We need music and the natural world to remind us about where we’ve been and what matters. Music will always be a saviour for me, but it really only fills one corner of my emotional spectrums’ needs. To be a fully fleshed out human, I need to feel the world around me; good and bad; significant and insignificant, to be reminded of those Universal laws. 

The world is filling up, and even with the help of robots and AI to do a lot of the donkey work, the need for resources is increasing, and so is our collective anxiety. This sense of desperation to keep us in the life we have grown accustomed has us working as hard if not harder than our ancestors. Since the advent of handheld computers and thus a lack of reflection on all the other aspects of human existence, humanity has endured waves of mental illness. 

Humans, and potentially all living things, are like instruments. We need tuning; reminding. Sometimes we need to replace the strings—my guitar never stays in tune with old strings. Looking around, seeing the little things, trying something that feels weird, getting stung by a nettle, tasting a berry—even though it gave me a dose of the shits the last time, is what it’s all about. Getting stuck inside the mind is a sickness with no real cure other than getting out of one’s head, which many of us do with entertainment, alcohol, sex and drugs. But it’s not what we need. We’re a jigsaw. We need to see overlooked things; what’s missing from the corners of us.

Those two pigeons have come back for more seed this afternoon.
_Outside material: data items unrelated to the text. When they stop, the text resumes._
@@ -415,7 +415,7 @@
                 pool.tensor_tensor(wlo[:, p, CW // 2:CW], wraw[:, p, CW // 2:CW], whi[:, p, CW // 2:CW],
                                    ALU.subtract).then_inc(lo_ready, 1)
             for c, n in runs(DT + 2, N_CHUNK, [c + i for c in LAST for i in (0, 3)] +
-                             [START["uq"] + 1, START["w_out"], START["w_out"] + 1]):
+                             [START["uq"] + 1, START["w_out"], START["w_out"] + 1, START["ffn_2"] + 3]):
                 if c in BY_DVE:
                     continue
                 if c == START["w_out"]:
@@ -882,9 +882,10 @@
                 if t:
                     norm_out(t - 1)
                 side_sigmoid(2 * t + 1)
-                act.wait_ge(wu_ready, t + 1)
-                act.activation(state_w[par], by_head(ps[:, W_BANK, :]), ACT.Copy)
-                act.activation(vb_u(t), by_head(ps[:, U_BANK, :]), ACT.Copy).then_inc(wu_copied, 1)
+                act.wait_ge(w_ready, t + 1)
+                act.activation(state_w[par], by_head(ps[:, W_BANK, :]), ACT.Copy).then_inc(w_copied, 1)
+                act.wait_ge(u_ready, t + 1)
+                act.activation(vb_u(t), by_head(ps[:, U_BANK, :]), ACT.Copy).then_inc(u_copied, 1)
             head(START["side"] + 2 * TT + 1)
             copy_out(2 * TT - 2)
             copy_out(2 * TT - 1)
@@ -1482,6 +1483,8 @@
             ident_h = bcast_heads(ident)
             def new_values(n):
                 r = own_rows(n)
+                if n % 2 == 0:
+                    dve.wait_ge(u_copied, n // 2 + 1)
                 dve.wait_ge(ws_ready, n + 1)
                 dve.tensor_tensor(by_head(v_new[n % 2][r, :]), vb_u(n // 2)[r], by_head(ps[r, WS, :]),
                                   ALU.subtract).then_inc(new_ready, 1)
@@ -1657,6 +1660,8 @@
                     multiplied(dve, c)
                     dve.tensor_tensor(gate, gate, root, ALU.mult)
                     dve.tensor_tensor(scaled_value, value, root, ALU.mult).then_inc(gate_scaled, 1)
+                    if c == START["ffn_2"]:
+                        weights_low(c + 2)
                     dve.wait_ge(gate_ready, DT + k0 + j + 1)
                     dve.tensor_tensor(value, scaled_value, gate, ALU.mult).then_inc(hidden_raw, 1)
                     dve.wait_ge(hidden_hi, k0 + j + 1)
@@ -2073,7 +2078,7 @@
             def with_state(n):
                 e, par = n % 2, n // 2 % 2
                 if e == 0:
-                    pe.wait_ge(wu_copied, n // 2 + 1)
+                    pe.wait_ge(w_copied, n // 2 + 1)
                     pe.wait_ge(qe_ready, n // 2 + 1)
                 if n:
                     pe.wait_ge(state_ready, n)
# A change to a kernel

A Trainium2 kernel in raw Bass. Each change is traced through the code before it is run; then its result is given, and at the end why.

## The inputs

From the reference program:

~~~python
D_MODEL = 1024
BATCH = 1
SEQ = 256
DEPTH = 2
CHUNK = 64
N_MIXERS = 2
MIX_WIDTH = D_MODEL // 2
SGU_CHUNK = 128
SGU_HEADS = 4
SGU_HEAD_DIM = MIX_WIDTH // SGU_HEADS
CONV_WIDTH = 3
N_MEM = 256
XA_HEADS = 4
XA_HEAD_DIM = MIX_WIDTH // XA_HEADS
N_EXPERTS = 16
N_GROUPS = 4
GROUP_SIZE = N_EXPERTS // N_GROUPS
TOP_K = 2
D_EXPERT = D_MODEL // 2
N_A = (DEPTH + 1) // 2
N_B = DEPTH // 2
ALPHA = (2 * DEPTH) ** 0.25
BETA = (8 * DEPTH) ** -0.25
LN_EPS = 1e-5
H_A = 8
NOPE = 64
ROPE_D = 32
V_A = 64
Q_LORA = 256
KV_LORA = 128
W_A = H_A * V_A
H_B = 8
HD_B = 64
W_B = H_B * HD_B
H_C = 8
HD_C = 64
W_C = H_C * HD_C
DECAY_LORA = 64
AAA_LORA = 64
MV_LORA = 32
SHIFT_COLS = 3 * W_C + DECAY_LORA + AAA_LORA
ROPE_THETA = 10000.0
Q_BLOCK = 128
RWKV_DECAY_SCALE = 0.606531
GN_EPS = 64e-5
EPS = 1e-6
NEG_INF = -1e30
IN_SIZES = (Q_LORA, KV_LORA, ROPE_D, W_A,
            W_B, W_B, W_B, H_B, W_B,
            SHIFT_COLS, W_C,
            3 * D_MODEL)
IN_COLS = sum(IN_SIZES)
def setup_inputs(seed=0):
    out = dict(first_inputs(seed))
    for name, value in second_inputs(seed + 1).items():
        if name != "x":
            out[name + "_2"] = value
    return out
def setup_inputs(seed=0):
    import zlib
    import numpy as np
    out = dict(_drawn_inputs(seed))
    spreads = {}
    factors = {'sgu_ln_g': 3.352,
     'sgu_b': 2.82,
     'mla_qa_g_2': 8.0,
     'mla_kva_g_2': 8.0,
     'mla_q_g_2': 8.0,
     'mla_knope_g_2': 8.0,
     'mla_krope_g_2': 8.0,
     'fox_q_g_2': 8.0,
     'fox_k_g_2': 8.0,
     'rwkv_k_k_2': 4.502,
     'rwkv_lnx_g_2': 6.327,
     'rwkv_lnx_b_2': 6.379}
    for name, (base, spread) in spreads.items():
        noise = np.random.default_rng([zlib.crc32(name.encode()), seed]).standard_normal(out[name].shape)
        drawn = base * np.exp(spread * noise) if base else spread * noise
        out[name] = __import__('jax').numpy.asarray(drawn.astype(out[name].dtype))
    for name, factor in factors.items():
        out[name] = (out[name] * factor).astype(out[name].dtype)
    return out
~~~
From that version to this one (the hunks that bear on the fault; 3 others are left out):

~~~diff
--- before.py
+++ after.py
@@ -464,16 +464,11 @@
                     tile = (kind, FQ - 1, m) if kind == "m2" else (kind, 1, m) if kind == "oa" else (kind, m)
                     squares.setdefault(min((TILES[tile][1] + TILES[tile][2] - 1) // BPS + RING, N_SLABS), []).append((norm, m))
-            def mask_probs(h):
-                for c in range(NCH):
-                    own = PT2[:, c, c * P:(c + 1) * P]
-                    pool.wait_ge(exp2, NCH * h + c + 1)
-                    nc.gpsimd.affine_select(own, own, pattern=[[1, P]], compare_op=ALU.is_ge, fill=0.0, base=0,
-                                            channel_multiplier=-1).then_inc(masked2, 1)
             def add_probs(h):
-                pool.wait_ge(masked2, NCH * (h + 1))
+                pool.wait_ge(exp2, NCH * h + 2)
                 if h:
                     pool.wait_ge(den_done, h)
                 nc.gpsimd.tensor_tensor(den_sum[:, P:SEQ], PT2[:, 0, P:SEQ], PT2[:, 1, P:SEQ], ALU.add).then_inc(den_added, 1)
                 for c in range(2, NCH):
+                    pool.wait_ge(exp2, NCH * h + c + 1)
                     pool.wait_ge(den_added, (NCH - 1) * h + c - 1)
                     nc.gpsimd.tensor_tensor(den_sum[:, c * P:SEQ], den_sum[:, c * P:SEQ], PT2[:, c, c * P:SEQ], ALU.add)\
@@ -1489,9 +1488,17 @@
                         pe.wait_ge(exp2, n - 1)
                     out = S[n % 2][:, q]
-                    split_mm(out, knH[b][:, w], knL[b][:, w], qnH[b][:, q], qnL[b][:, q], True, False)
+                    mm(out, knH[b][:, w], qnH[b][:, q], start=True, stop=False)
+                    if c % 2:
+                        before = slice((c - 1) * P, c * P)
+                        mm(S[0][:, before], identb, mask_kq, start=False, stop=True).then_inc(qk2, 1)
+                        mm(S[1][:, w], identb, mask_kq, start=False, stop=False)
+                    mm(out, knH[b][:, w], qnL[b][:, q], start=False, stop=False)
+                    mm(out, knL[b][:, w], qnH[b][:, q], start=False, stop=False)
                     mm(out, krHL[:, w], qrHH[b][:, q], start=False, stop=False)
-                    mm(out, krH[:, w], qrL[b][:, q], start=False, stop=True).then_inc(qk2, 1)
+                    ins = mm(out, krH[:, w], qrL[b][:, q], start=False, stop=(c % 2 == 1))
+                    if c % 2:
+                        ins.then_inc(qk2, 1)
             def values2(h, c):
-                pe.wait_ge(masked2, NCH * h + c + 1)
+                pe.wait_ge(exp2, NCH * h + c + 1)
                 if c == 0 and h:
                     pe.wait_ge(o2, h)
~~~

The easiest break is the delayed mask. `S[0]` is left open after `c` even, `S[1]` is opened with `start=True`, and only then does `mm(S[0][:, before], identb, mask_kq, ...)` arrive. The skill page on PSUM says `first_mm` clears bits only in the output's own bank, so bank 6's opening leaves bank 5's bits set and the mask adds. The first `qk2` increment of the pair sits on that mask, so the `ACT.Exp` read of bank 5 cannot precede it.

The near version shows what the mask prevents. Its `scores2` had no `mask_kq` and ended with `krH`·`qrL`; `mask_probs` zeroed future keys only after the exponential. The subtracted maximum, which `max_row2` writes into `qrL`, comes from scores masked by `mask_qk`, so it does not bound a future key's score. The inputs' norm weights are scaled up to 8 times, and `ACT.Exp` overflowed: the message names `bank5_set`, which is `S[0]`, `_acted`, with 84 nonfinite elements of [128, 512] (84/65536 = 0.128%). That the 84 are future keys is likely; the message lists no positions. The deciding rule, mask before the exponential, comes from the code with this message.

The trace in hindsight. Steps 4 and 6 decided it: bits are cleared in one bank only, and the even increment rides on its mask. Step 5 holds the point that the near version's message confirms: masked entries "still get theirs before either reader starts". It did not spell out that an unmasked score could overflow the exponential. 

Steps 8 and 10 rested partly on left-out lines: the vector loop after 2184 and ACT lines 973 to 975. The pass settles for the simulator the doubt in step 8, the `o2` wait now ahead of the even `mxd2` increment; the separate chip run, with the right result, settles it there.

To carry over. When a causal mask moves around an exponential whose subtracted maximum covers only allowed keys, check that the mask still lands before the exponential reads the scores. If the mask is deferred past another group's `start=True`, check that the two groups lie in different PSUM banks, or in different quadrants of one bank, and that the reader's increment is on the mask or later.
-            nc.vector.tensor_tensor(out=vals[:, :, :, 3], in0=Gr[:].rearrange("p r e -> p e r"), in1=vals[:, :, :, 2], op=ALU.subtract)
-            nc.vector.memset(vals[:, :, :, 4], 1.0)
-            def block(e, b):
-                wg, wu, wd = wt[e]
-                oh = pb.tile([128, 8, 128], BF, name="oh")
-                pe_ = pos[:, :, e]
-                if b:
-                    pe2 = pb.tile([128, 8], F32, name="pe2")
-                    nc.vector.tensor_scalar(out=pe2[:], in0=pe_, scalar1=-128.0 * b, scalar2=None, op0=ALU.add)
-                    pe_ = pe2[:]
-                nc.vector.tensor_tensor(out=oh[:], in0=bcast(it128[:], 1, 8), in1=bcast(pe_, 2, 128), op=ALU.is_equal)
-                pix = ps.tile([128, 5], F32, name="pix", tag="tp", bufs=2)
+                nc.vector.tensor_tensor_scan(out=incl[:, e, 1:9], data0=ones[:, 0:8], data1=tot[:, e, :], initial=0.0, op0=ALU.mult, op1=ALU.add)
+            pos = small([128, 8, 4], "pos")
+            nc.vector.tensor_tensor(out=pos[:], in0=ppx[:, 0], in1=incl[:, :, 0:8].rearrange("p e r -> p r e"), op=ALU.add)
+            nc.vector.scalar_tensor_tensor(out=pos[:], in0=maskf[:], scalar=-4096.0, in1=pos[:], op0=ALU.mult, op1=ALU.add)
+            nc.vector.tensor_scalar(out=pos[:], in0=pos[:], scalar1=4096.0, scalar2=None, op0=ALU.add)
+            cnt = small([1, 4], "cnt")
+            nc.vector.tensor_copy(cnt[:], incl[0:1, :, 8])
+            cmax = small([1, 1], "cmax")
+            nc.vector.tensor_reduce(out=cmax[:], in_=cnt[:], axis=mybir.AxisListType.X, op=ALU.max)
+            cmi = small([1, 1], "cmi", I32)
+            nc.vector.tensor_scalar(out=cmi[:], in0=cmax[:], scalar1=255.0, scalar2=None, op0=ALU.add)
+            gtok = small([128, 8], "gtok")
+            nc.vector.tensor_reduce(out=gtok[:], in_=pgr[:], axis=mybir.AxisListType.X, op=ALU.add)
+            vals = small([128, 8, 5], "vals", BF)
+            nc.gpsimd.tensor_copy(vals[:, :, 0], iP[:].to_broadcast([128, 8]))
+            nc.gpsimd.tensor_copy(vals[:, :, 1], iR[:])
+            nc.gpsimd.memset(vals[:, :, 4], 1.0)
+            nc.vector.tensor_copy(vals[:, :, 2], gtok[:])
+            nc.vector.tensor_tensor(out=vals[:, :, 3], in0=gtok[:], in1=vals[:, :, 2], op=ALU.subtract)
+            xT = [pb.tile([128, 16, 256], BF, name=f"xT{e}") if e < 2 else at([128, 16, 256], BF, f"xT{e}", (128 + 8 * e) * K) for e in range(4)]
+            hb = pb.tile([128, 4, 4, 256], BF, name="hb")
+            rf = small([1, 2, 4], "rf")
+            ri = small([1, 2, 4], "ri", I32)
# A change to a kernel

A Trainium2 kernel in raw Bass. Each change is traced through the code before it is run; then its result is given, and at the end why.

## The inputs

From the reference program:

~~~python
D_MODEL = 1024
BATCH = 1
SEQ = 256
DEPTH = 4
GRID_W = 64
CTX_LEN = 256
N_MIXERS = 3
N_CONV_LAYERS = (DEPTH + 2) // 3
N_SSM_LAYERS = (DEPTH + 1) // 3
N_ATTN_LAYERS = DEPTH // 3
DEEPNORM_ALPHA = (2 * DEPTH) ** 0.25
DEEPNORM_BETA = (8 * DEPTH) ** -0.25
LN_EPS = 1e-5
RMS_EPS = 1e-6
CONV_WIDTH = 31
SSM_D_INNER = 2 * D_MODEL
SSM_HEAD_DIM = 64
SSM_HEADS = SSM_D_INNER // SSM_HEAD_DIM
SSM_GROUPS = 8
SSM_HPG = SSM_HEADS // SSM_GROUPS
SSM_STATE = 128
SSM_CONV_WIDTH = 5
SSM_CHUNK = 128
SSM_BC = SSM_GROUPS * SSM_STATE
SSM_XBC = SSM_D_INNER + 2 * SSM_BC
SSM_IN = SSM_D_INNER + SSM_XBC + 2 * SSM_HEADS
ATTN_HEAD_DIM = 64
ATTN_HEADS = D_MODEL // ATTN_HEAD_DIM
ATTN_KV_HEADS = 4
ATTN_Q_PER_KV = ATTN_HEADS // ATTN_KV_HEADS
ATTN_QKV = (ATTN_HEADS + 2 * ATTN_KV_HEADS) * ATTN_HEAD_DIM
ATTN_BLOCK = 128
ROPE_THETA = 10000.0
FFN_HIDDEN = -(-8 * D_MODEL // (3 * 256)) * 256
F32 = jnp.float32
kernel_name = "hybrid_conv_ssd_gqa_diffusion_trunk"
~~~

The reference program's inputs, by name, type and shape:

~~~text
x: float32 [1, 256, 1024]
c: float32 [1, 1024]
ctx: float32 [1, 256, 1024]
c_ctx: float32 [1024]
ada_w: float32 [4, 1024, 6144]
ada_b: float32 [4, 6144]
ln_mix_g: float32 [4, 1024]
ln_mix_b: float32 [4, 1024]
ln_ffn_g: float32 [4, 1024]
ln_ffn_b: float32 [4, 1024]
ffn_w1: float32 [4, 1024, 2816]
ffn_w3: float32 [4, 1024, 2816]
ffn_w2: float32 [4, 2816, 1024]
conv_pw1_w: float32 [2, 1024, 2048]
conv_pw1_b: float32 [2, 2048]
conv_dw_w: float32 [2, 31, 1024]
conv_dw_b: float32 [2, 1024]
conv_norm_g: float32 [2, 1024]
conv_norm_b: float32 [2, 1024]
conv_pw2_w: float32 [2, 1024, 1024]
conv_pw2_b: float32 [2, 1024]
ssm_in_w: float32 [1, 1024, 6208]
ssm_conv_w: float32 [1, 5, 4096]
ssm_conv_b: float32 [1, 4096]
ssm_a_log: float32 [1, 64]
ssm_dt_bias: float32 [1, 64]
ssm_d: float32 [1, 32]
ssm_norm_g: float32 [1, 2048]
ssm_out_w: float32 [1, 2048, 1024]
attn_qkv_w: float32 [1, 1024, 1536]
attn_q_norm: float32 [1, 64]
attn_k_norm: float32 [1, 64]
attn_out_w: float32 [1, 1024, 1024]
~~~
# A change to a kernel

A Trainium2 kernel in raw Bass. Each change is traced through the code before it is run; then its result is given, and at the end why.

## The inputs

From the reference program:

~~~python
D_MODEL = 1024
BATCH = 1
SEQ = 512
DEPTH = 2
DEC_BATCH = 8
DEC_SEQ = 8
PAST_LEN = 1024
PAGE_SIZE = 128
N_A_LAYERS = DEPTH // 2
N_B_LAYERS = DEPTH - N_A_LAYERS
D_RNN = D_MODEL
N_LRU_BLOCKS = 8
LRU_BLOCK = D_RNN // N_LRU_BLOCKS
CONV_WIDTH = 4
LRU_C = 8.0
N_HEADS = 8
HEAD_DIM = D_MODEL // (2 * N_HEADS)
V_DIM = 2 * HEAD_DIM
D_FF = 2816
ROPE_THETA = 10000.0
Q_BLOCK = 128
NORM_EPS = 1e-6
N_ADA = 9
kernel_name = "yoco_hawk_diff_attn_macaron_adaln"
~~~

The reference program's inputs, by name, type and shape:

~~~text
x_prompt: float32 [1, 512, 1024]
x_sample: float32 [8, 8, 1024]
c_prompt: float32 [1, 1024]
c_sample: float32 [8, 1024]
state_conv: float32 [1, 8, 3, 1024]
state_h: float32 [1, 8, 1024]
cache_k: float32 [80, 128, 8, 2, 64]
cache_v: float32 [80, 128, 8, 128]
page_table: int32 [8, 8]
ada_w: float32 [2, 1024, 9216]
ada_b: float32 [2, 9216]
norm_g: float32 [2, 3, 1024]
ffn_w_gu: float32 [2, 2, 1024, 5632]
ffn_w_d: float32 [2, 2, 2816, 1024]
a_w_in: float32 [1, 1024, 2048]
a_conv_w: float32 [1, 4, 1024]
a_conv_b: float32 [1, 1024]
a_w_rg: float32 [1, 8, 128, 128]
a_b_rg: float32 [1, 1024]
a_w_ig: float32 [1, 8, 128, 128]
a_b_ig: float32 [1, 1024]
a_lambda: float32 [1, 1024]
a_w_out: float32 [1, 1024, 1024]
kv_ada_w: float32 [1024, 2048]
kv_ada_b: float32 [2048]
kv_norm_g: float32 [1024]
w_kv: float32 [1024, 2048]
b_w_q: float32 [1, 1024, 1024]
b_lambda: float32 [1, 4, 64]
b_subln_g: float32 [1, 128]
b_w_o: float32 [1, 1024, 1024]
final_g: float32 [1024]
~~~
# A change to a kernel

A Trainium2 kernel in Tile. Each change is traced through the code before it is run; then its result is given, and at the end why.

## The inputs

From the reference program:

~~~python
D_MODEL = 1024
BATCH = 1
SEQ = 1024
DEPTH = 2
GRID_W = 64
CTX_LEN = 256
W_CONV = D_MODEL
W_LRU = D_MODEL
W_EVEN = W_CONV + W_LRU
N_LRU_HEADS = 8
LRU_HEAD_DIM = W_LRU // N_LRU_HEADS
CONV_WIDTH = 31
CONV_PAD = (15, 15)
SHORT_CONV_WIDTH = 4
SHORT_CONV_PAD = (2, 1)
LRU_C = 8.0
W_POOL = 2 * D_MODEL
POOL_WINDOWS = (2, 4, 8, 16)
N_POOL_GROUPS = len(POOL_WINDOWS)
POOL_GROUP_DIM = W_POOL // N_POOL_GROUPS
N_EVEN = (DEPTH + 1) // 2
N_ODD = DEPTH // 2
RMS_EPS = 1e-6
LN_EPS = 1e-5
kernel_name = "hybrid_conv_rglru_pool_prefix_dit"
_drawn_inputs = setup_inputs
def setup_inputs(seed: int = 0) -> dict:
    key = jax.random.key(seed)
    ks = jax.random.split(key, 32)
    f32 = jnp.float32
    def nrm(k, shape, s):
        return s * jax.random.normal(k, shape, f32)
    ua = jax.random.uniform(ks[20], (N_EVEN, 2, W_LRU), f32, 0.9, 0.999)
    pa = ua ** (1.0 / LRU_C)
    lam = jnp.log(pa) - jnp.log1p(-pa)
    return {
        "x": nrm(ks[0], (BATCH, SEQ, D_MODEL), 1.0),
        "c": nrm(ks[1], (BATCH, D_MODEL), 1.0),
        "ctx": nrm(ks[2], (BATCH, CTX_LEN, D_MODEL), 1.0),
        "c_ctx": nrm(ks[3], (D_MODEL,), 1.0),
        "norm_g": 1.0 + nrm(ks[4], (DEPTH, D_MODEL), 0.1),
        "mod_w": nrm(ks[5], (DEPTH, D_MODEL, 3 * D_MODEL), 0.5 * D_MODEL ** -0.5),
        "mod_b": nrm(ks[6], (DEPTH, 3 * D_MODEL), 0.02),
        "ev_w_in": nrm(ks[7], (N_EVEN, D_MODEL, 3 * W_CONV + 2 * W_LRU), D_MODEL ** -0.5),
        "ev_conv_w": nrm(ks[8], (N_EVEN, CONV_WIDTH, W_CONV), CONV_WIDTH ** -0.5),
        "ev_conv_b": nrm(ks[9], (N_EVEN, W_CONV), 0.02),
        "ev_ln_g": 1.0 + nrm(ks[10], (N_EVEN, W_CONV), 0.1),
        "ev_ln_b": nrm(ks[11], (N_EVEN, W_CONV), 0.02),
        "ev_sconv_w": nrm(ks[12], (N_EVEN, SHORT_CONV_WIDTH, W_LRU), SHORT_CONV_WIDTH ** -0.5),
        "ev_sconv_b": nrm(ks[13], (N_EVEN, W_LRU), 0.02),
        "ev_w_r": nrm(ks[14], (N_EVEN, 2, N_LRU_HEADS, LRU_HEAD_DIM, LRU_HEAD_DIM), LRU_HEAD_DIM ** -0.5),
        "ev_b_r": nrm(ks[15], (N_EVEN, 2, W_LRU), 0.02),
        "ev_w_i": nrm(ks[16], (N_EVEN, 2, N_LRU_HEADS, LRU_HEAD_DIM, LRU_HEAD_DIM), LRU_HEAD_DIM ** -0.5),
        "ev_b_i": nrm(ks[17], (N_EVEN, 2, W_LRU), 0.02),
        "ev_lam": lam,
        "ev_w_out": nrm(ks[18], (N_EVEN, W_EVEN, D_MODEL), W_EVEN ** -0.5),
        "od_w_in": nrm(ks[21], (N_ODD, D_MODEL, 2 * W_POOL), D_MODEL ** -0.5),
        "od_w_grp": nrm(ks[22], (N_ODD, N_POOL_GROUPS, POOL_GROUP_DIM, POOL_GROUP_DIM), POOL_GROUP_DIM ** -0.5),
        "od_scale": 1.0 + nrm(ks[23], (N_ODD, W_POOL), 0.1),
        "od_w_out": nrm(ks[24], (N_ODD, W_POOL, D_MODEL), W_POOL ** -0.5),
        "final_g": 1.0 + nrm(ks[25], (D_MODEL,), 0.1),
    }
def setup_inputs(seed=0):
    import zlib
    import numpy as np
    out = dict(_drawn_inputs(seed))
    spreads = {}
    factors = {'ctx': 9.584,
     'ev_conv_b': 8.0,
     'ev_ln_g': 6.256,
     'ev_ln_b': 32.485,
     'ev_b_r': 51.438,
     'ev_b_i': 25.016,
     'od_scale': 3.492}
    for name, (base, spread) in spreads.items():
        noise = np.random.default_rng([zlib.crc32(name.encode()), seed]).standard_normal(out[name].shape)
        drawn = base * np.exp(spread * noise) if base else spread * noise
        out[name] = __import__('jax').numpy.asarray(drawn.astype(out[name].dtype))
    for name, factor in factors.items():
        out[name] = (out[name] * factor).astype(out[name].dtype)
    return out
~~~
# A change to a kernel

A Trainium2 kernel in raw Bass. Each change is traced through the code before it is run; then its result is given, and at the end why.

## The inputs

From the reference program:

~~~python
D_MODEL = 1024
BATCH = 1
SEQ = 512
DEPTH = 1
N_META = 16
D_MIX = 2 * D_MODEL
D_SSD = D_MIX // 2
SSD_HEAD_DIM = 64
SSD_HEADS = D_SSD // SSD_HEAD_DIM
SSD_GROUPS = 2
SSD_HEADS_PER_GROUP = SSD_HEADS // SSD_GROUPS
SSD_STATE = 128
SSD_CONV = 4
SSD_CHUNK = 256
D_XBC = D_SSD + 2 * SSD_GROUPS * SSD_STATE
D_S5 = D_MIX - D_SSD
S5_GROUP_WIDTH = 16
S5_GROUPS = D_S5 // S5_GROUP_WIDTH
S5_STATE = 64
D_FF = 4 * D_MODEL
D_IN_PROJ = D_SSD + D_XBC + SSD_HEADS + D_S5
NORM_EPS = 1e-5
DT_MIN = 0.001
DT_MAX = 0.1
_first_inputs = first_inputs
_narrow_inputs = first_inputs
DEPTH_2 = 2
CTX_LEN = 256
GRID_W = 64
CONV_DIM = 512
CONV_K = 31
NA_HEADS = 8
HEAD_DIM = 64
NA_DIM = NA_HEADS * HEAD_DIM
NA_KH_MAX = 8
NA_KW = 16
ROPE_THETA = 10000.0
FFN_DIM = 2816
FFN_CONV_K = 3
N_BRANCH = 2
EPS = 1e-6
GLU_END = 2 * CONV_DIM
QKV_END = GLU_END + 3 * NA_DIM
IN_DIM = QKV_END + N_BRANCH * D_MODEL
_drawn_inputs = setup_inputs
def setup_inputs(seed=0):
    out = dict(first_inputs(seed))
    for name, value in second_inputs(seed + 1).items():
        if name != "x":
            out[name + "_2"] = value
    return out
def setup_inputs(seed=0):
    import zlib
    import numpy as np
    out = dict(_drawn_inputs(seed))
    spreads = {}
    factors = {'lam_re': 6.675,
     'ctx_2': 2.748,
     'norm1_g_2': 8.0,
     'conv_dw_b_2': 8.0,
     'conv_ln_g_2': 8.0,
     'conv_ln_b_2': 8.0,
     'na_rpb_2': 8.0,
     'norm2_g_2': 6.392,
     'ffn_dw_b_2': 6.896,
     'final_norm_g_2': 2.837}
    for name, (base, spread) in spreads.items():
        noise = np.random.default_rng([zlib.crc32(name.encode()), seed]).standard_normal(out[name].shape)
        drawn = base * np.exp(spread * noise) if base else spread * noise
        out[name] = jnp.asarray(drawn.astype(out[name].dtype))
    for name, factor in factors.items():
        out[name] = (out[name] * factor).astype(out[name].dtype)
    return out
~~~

I feed them as thanks for the reminder. A clumsy moth, which keeps trying to get through the net curtain, is a reminder to focus on mastering my goals; to be calm and to quit when my abilities become limited by my desperation to succeed. There are apocryphal tales in everything if you look, and they root us in reality. Reality anchors us to the basic laws of the Universe, the most important being love. I was reminded of that by two lowly pigeons. They have meaning and its the most profound of all; that love is the only thing preventing humanity’s self-destruction… 

Or maybe… actually, on second thoughts, maybe the pigeon was knocking, as a neighbour, to ask me to stop playing that bloody guitar.